Tracer is a positron emitting isotope labeled molecule, molecular probe, that is either structurally related to the natural substrate (tracee) or involved in the dynamic process.
Injecting only trace amounts (i.e. with a high specific activity) ensures that radioligand does not cause any unintentional pharmacological or systemic effects. The system needs to be kept in dynamic equilibrium during the PET study, so that the only thing that is changing is the concentration and distribution of our radioligand.
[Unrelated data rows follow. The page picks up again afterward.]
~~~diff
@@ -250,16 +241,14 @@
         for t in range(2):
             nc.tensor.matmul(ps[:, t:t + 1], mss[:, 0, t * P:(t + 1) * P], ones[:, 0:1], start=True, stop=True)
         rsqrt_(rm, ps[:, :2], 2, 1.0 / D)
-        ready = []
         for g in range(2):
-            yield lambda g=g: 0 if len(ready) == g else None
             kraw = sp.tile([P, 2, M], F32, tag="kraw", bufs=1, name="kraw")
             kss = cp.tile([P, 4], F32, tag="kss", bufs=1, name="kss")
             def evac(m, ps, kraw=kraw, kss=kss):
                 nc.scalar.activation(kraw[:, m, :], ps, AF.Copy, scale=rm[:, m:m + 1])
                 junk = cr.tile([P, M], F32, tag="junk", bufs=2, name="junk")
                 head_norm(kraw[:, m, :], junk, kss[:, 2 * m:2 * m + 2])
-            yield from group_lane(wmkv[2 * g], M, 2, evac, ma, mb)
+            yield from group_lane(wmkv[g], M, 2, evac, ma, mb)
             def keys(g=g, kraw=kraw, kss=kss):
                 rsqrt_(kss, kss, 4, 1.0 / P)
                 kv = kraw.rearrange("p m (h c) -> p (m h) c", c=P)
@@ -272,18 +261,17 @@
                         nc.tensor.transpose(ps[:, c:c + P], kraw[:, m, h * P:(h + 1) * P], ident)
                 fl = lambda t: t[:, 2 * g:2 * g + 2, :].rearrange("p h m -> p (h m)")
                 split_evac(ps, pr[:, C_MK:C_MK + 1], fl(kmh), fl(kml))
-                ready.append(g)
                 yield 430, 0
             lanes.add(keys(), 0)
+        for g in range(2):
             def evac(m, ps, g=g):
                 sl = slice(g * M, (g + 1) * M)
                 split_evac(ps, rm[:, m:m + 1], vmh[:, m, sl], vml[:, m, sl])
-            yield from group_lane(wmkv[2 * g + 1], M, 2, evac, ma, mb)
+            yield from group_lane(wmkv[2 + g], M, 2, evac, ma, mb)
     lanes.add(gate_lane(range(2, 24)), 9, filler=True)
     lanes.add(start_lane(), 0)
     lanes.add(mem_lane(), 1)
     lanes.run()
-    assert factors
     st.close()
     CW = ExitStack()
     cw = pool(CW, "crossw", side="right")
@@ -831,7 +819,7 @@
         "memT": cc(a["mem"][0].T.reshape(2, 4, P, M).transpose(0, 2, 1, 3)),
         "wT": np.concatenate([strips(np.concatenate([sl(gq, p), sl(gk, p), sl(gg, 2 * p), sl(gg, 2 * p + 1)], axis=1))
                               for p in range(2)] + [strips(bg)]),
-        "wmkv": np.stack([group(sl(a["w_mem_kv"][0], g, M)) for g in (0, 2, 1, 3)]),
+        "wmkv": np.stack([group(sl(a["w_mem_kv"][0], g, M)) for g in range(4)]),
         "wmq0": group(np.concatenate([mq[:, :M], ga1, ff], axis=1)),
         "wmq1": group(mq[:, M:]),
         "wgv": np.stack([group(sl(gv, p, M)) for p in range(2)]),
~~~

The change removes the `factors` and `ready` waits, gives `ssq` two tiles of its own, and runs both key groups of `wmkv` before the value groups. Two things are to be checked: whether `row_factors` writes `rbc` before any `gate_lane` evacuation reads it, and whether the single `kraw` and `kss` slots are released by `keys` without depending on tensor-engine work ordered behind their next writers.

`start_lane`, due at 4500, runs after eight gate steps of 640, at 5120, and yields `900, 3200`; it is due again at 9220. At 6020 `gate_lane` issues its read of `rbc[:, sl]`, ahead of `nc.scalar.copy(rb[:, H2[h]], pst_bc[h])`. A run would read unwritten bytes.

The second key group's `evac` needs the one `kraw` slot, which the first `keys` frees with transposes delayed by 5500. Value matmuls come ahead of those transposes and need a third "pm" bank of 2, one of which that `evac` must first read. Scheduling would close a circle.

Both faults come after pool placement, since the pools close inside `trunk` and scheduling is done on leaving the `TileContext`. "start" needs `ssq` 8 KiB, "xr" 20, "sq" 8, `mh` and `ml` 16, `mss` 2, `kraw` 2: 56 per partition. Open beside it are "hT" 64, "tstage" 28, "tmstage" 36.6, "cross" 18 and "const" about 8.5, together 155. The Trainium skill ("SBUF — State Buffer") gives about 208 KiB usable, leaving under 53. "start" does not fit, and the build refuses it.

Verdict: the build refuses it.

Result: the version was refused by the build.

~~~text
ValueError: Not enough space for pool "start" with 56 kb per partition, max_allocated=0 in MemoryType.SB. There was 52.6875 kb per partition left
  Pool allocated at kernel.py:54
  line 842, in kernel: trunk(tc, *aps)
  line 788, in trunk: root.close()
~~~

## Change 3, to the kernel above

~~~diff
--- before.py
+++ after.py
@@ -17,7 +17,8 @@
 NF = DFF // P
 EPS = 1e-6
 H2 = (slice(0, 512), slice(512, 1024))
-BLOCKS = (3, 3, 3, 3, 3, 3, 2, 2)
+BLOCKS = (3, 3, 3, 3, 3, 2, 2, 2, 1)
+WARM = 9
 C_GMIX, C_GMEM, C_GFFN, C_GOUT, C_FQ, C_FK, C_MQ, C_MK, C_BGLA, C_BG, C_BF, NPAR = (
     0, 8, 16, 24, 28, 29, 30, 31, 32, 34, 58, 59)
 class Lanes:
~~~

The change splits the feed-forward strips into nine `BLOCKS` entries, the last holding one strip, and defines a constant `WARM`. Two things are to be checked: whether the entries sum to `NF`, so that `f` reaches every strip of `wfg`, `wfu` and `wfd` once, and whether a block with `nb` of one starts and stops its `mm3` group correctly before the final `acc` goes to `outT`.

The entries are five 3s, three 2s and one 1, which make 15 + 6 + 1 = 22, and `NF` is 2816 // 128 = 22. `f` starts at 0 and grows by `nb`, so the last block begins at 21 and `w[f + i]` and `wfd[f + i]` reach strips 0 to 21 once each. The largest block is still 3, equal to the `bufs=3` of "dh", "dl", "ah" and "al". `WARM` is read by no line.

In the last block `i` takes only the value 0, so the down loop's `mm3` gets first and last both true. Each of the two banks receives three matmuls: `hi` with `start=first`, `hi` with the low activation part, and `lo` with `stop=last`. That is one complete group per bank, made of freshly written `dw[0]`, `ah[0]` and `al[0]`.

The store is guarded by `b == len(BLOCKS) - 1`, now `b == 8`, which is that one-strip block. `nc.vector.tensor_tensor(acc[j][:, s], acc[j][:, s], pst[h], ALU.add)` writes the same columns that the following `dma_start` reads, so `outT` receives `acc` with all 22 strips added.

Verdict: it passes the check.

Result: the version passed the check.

This ensures that the processes can be described with first-order rate constants, and we can calculate results using usual mathematical methods.
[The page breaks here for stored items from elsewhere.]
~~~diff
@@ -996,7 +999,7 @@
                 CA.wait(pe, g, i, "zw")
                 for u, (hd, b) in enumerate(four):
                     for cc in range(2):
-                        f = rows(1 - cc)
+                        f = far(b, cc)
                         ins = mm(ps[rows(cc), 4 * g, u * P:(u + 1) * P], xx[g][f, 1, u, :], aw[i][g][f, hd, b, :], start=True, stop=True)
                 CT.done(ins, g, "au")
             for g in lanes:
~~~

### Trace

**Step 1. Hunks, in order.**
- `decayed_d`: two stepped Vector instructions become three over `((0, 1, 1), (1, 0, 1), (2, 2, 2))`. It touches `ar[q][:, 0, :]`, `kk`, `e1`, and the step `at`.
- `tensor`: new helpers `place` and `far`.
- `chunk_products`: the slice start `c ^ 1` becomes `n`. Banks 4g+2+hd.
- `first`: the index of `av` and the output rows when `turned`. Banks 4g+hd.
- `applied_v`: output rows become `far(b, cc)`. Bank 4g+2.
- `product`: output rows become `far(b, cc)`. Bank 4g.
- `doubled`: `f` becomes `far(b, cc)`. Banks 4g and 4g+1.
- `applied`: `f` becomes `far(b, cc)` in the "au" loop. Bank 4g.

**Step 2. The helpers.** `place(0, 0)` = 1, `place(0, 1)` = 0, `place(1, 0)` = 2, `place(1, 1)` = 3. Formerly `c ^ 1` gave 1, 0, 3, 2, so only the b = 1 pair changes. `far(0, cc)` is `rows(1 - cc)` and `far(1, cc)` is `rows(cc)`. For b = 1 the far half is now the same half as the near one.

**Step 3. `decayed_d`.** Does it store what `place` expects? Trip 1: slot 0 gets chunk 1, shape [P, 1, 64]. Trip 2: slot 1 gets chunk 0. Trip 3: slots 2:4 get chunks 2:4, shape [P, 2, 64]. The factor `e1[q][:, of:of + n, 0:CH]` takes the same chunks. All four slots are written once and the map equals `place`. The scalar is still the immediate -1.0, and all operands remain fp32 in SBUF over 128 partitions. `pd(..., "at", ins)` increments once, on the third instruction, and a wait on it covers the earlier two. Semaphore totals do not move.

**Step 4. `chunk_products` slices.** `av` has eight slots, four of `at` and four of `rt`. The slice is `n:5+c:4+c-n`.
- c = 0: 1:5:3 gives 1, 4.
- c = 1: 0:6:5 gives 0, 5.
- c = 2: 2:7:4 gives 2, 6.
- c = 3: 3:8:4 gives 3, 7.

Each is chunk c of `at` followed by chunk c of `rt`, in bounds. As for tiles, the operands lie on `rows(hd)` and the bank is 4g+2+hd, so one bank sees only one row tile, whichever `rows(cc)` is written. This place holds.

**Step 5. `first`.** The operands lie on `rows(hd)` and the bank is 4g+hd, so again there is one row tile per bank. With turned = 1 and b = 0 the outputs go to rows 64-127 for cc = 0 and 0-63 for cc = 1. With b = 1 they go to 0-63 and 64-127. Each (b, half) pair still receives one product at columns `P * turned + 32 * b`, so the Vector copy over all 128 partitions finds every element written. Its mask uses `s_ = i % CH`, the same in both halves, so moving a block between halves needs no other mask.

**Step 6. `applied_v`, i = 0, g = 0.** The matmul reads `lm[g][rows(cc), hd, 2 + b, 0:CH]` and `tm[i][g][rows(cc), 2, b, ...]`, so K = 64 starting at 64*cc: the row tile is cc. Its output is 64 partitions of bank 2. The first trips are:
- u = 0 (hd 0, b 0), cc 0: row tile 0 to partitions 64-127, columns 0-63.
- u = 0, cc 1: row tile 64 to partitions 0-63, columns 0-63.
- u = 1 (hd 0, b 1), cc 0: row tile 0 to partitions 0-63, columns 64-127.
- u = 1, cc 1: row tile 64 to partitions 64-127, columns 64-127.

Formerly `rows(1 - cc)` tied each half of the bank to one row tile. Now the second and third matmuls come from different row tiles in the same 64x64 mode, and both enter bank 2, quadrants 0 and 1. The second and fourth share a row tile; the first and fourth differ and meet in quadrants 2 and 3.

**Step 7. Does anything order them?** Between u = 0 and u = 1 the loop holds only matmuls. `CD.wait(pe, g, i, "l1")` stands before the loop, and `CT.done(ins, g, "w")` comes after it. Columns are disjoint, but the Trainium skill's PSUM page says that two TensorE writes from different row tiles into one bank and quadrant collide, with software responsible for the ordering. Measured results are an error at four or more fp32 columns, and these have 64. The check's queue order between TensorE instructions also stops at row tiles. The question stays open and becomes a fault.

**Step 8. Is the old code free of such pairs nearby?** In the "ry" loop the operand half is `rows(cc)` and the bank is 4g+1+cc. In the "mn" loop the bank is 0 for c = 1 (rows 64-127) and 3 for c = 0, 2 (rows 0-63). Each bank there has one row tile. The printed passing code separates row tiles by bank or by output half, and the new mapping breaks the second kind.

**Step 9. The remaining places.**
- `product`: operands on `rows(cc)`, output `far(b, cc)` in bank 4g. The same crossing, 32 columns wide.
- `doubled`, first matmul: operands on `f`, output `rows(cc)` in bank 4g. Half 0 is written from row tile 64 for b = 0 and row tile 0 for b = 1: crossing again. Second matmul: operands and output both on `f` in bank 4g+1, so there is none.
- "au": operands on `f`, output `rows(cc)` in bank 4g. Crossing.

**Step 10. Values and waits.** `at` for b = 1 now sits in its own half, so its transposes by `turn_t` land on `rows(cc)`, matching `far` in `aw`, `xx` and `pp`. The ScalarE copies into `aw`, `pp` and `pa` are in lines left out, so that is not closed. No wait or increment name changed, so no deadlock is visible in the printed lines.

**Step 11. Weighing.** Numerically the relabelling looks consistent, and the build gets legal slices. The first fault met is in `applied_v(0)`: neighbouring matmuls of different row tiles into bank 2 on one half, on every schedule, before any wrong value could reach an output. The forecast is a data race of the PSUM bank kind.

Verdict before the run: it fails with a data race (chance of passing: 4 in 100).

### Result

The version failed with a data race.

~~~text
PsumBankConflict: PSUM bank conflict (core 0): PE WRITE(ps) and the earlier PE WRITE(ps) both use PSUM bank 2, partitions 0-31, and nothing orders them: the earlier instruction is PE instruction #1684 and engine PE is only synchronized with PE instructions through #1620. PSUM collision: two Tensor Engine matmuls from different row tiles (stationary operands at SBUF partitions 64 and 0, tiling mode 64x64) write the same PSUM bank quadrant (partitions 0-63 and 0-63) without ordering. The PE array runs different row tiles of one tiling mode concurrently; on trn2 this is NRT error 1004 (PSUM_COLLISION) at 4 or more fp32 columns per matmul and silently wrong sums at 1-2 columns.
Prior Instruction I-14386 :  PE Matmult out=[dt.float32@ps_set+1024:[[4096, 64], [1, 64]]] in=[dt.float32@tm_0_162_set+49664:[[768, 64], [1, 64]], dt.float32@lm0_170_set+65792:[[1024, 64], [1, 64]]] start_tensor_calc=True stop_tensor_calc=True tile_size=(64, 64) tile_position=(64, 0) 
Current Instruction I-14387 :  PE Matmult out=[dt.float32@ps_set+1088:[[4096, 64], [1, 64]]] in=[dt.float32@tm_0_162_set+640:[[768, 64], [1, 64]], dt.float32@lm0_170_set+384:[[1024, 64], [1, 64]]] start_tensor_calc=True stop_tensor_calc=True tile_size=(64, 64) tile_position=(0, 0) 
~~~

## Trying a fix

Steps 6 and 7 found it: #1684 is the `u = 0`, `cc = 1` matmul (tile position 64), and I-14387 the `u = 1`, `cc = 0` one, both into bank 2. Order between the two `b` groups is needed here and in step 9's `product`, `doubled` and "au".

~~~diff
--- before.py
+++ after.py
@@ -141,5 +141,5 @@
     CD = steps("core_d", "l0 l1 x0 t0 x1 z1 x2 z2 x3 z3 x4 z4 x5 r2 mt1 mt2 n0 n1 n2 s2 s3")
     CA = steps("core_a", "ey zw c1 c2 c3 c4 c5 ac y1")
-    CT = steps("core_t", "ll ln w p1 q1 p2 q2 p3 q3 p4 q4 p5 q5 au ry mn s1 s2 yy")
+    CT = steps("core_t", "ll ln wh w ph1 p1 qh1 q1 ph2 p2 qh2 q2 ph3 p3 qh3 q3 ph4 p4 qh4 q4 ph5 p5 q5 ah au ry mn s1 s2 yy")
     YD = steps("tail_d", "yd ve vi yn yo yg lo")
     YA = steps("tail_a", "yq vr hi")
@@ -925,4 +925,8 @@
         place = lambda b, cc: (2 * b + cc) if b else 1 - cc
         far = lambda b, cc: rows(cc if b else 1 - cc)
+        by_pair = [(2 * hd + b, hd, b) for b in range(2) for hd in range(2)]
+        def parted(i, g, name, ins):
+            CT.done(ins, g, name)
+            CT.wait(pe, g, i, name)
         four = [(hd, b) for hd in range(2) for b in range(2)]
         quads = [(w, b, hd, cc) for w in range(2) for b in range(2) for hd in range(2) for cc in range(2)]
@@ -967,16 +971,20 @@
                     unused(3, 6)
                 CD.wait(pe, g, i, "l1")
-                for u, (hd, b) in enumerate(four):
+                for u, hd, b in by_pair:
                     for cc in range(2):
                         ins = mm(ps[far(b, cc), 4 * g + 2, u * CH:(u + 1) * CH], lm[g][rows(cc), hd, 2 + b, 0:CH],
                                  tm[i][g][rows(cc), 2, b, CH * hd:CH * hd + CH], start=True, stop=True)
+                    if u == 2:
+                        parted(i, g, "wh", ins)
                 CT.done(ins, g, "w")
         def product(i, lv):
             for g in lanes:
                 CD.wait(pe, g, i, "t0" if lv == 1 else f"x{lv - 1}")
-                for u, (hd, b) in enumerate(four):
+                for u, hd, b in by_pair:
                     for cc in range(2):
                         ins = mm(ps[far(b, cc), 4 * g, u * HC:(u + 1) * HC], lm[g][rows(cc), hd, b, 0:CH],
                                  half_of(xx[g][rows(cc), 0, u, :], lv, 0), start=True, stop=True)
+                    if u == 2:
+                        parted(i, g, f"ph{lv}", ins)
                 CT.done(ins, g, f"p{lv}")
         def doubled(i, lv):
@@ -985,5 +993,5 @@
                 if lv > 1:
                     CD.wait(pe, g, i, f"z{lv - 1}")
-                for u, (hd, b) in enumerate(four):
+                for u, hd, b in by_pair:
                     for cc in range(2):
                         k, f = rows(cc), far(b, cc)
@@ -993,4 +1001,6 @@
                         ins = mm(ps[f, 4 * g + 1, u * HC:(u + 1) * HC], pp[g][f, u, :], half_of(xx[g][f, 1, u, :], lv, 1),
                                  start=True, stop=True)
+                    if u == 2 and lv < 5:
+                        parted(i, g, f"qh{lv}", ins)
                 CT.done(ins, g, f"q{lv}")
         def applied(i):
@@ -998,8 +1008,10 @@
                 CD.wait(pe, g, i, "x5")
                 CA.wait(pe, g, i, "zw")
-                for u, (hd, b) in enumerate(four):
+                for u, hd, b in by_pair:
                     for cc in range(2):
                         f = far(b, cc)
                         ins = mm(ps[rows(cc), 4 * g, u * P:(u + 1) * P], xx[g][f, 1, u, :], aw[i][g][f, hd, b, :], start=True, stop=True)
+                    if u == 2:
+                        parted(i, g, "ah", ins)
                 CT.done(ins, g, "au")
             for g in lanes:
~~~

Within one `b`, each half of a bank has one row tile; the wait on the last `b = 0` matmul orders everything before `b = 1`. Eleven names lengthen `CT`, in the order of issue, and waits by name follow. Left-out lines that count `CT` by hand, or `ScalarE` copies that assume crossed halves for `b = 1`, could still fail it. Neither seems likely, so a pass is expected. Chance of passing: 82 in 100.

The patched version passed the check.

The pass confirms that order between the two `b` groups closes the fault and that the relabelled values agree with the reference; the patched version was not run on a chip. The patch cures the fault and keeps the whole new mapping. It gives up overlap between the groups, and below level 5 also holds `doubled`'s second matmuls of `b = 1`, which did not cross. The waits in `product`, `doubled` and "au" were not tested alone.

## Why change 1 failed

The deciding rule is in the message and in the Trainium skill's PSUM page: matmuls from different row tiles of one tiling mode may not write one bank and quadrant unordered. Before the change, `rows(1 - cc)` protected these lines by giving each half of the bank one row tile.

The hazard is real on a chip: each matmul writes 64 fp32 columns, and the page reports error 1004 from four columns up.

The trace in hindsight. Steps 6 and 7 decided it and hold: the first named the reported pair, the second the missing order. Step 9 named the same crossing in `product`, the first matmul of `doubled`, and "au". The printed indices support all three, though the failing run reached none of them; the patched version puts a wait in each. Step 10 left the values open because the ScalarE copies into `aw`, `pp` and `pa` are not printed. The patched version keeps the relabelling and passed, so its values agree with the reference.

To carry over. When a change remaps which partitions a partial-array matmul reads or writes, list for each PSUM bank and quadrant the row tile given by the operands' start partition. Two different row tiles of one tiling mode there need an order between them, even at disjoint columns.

Tracer is introduced to system in a trace amount:
- Low mass (high specific activity)
- Amount of tracer is at least a couple of orders of magnitude smaller than the tracee
- Process being measured is not perturbed by it
- Less than 5% of receptor is occupied by tracer.
Higher than tracer doses
Higher radioligand masses can be intentionally administered in certain study protocols, for example to measure receptor Bmax and KD separately.
Huang SC., Carson R.E., Phelps M.E. (1983) Tracer Kinetic Modeling in Positron Computed Tomography. In: Lambrecht R.M., Rescigno A. (eds.) Tracer Kinetics and Physiologic Modeling. Lecture Notes in Biomathematics, vol 48. Springer, Berlin, Heidelberg. doi: 10.1007/978-3-642-50036-7_6.